Find each line below containing the word "before" and copy it.
------ Data extract ------
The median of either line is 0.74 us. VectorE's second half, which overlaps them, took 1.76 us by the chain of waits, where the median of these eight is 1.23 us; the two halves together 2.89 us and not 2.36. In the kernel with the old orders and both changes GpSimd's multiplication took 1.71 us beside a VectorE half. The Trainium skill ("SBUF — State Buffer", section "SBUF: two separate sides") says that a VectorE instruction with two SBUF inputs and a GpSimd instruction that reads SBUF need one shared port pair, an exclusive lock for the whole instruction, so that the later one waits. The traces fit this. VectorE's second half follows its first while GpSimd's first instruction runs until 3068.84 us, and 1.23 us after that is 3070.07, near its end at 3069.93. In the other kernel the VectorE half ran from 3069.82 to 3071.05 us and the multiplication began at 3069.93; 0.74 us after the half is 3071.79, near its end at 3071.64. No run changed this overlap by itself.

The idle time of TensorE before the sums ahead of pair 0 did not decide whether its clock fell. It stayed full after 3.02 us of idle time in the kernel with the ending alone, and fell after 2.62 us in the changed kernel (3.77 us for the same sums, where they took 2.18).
------
------ Data extract ------
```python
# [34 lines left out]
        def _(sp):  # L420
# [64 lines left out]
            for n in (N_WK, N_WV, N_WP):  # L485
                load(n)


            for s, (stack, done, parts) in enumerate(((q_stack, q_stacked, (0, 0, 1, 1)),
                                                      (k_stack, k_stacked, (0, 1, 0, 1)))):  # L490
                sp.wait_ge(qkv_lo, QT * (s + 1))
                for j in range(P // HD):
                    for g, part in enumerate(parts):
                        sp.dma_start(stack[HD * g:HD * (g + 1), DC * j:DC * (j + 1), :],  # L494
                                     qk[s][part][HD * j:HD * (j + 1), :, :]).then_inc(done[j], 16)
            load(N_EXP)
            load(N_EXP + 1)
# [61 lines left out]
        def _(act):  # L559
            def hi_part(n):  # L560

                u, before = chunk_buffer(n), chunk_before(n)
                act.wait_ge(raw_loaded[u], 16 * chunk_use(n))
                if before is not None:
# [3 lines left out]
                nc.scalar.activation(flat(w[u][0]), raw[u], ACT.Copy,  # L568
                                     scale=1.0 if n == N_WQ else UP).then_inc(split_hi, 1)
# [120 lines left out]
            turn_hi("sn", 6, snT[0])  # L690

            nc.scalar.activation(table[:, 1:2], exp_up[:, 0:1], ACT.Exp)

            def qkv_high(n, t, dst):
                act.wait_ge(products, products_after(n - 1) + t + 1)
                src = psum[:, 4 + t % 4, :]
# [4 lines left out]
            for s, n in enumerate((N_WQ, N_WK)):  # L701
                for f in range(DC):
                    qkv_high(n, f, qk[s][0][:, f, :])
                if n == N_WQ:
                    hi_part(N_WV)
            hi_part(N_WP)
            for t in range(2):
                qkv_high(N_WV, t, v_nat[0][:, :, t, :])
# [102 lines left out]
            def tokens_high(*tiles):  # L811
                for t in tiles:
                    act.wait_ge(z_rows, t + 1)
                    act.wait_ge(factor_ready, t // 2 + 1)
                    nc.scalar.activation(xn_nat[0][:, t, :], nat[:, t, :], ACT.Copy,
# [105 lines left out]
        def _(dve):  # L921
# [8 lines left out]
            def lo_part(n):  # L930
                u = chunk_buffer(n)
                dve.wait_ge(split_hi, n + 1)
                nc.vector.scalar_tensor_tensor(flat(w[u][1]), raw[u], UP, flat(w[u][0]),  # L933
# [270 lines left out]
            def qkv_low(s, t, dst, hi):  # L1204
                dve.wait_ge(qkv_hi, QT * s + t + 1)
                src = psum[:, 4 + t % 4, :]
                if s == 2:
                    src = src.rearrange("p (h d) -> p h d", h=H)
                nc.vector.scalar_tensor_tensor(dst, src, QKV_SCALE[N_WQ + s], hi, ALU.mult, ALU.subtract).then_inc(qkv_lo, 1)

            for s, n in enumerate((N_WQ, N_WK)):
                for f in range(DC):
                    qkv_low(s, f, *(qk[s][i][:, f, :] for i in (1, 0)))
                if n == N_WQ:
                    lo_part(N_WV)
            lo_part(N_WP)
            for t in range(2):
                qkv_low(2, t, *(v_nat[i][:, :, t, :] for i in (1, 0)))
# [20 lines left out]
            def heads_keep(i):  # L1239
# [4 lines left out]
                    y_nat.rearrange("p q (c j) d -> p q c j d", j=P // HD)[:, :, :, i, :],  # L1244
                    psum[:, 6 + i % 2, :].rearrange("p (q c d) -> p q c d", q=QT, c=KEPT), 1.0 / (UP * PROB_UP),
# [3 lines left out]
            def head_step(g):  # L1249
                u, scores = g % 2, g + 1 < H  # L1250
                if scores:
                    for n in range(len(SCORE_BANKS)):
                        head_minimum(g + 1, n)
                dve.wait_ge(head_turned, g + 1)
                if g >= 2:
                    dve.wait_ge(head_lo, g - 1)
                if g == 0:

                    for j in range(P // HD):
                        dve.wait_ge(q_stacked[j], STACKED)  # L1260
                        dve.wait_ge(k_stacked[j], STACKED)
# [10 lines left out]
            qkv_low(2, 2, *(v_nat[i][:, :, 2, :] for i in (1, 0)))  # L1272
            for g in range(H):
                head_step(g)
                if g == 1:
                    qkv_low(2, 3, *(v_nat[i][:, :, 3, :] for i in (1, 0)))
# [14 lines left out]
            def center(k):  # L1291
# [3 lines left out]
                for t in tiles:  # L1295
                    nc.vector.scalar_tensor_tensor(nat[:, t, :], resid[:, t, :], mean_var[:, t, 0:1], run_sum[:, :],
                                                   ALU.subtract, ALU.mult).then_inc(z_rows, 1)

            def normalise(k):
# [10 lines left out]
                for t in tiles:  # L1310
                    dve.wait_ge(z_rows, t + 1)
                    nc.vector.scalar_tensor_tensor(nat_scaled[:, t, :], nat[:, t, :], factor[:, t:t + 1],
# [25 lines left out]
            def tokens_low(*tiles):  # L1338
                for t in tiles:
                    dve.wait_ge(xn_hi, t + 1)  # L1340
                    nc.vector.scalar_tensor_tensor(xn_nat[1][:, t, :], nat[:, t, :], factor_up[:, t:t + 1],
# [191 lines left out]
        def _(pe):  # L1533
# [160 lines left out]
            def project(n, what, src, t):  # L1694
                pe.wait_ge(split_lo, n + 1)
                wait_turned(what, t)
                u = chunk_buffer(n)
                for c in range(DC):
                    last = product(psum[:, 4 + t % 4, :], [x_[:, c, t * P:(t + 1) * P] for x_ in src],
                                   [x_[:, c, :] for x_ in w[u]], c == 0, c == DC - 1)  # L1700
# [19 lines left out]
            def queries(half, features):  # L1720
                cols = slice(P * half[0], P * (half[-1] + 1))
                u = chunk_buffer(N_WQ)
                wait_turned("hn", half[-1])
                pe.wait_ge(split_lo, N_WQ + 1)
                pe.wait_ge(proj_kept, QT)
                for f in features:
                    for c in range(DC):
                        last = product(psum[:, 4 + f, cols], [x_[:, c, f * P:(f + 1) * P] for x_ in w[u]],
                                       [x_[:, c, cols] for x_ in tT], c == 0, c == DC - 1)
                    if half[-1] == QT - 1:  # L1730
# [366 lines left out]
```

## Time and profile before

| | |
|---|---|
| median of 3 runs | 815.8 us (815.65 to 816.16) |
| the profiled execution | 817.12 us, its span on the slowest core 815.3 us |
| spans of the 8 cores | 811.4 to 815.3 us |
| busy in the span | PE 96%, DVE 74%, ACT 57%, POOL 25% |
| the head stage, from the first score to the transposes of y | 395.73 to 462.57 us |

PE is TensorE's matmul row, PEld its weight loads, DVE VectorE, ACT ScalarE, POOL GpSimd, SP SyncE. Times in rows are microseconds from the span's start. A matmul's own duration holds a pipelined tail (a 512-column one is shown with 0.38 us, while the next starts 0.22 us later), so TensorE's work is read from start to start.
------
• Result below:
The idle time of TensorE before the sums ahead of pair 0 did not decide whether its clock fell. It stayed full after 3.02 us of idle time in the kernel with the ending alone, and fell after 2.62 us in the changed kernel (3.77 us for the same sums, where they took 2.18).
                u, before = chunk_buffer(n), chunk_before(n)
                if before is not None:
## Time and profile before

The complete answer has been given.